Score:3

Bash sort lines starting with punctuation in non-dictionary order

br flag

I have a file containing lines, some of which start with a ! character, some with a ? character, and some with a space ( ) character. The second character is always a letter of the alphabet.

When I try to use the bash sort command from coreutils, this seems to ignore the the first character, and sort according to the second only.

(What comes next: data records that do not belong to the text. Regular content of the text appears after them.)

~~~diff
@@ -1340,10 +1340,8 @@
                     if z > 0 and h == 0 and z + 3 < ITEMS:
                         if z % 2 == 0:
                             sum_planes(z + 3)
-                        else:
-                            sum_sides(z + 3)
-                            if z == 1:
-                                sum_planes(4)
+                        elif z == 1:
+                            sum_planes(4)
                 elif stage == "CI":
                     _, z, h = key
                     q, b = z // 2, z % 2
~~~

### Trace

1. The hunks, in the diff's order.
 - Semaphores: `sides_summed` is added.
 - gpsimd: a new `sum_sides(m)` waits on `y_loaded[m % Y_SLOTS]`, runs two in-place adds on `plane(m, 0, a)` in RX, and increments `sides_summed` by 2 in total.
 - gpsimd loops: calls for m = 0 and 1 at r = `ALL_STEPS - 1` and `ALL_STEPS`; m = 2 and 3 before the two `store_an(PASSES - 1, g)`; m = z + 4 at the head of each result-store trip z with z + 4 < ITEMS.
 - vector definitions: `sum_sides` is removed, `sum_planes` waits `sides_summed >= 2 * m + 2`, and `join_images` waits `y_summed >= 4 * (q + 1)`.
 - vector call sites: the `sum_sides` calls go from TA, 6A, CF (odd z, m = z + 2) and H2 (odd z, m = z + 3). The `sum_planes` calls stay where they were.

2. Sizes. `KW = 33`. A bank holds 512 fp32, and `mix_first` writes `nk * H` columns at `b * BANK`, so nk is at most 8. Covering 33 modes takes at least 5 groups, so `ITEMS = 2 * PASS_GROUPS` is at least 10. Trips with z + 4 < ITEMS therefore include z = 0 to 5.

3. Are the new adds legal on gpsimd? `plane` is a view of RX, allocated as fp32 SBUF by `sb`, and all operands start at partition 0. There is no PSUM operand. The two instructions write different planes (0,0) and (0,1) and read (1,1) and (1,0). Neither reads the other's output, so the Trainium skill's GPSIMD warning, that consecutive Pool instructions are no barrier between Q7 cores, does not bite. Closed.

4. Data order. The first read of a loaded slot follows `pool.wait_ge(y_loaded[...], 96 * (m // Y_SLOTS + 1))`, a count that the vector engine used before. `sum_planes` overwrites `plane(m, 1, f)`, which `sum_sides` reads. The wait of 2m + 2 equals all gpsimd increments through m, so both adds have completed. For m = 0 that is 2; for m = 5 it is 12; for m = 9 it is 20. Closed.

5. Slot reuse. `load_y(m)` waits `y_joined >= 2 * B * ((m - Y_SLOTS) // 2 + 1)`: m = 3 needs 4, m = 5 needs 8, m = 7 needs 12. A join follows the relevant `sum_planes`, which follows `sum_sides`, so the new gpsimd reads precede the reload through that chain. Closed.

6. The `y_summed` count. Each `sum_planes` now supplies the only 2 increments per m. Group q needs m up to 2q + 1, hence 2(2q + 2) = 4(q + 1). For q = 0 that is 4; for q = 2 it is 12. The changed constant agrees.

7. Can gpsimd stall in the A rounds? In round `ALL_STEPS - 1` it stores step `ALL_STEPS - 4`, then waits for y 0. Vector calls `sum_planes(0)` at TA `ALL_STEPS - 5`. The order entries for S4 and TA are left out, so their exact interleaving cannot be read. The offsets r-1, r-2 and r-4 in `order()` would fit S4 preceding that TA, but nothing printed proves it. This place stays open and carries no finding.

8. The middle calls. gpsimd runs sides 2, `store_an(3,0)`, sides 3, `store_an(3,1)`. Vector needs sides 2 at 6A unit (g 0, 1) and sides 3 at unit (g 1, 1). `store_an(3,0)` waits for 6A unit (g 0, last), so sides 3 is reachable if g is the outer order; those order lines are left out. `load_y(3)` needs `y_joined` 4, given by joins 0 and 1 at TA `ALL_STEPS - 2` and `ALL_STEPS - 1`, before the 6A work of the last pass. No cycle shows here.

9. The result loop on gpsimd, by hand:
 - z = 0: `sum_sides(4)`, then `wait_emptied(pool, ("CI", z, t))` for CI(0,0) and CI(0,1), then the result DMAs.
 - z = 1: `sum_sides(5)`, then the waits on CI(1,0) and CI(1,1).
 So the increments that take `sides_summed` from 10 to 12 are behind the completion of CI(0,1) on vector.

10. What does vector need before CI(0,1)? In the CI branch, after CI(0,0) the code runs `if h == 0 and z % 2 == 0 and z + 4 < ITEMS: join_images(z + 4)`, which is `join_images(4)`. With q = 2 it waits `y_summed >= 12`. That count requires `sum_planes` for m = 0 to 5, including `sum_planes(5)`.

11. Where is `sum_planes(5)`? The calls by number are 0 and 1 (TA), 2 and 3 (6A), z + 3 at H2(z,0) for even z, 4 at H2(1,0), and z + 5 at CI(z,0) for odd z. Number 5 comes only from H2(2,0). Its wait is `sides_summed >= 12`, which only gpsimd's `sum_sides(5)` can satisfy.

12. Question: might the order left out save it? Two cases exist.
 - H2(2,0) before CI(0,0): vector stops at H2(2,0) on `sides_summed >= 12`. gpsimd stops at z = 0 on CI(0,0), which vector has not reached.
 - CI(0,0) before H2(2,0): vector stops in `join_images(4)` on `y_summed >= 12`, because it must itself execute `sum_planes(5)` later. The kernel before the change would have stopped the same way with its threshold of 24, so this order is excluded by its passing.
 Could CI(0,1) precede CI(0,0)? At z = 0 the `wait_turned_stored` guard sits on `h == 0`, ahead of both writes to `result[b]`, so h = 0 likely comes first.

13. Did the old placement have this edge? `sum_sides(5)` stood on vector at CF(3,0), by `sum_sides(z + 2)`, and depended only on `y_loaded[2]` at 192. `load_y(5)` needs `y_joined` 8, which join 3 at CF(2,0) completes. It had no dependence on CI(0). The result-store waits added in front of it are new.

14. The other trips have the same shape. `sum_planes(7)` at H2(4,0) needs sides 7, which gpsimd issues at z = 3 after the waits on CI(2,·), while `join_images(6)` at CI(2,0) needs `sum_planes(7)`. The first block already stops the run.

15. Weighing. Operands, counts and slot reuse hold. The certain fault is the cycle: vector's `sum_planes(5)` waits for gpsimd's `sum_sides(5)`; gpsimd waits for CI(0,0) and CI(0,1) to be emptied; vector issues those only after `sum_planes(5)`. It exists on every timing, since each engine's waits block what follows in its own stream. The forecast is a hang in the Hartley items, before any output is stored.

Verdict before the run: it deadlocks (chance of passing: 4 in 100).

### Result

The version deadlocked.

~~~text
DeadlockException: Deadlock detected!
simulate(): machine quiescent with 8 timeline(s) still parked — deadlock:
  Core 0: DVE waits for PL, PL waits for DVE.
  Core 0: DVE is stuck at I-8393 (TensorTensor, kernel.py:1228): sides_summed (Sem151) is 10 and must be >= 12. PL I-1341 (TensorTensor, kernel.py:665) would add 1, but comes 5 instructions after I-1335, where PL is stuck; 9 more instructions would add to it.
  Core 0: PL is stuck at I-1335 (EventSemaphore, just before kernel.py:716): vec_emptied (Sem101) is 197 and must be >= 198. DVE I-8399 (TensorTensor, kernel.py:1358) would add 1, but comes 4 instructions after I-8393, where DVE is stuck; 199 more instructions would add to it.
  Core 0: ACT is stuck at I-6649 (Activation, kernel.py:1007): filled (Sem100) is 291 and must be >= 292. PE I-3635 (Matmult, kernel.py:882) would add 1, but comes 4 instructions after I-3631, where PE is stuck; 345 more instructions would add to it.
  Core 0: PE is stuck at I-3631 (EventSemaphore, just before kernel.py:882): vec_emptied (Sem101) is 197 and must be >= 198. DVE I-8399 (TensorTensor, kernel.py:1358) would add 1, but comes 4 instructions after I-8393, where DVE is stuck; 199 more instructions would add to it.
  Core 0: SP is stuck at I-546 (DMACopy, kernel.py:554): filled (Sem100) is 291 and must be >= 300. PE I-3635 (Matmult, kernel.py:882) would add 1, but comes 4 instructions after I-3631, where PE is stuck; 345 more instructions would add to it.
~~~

This surprised me very much, as I assumed the sort would treat the punctuation numbers by their ascii value, and lump all the ! lines together, followed by all the ? lines together, etc.

In particular, the documentation says there's a -d option, which explicitly instructs the sort command to ignore such punctuation marks. But what I want is the opposite behaviour, and there's no option to 'reverse' this behaviour. It's as if the -d option has been "baked in" somehow.

I have checked, and as far as I know, I don't have an alias defined somewhere that might activate the -d flag by accident.

Is this a bug in sort? (coreutils v8.32). Is there a way to force it NOT to sort by dictionary order but by strict ascii value?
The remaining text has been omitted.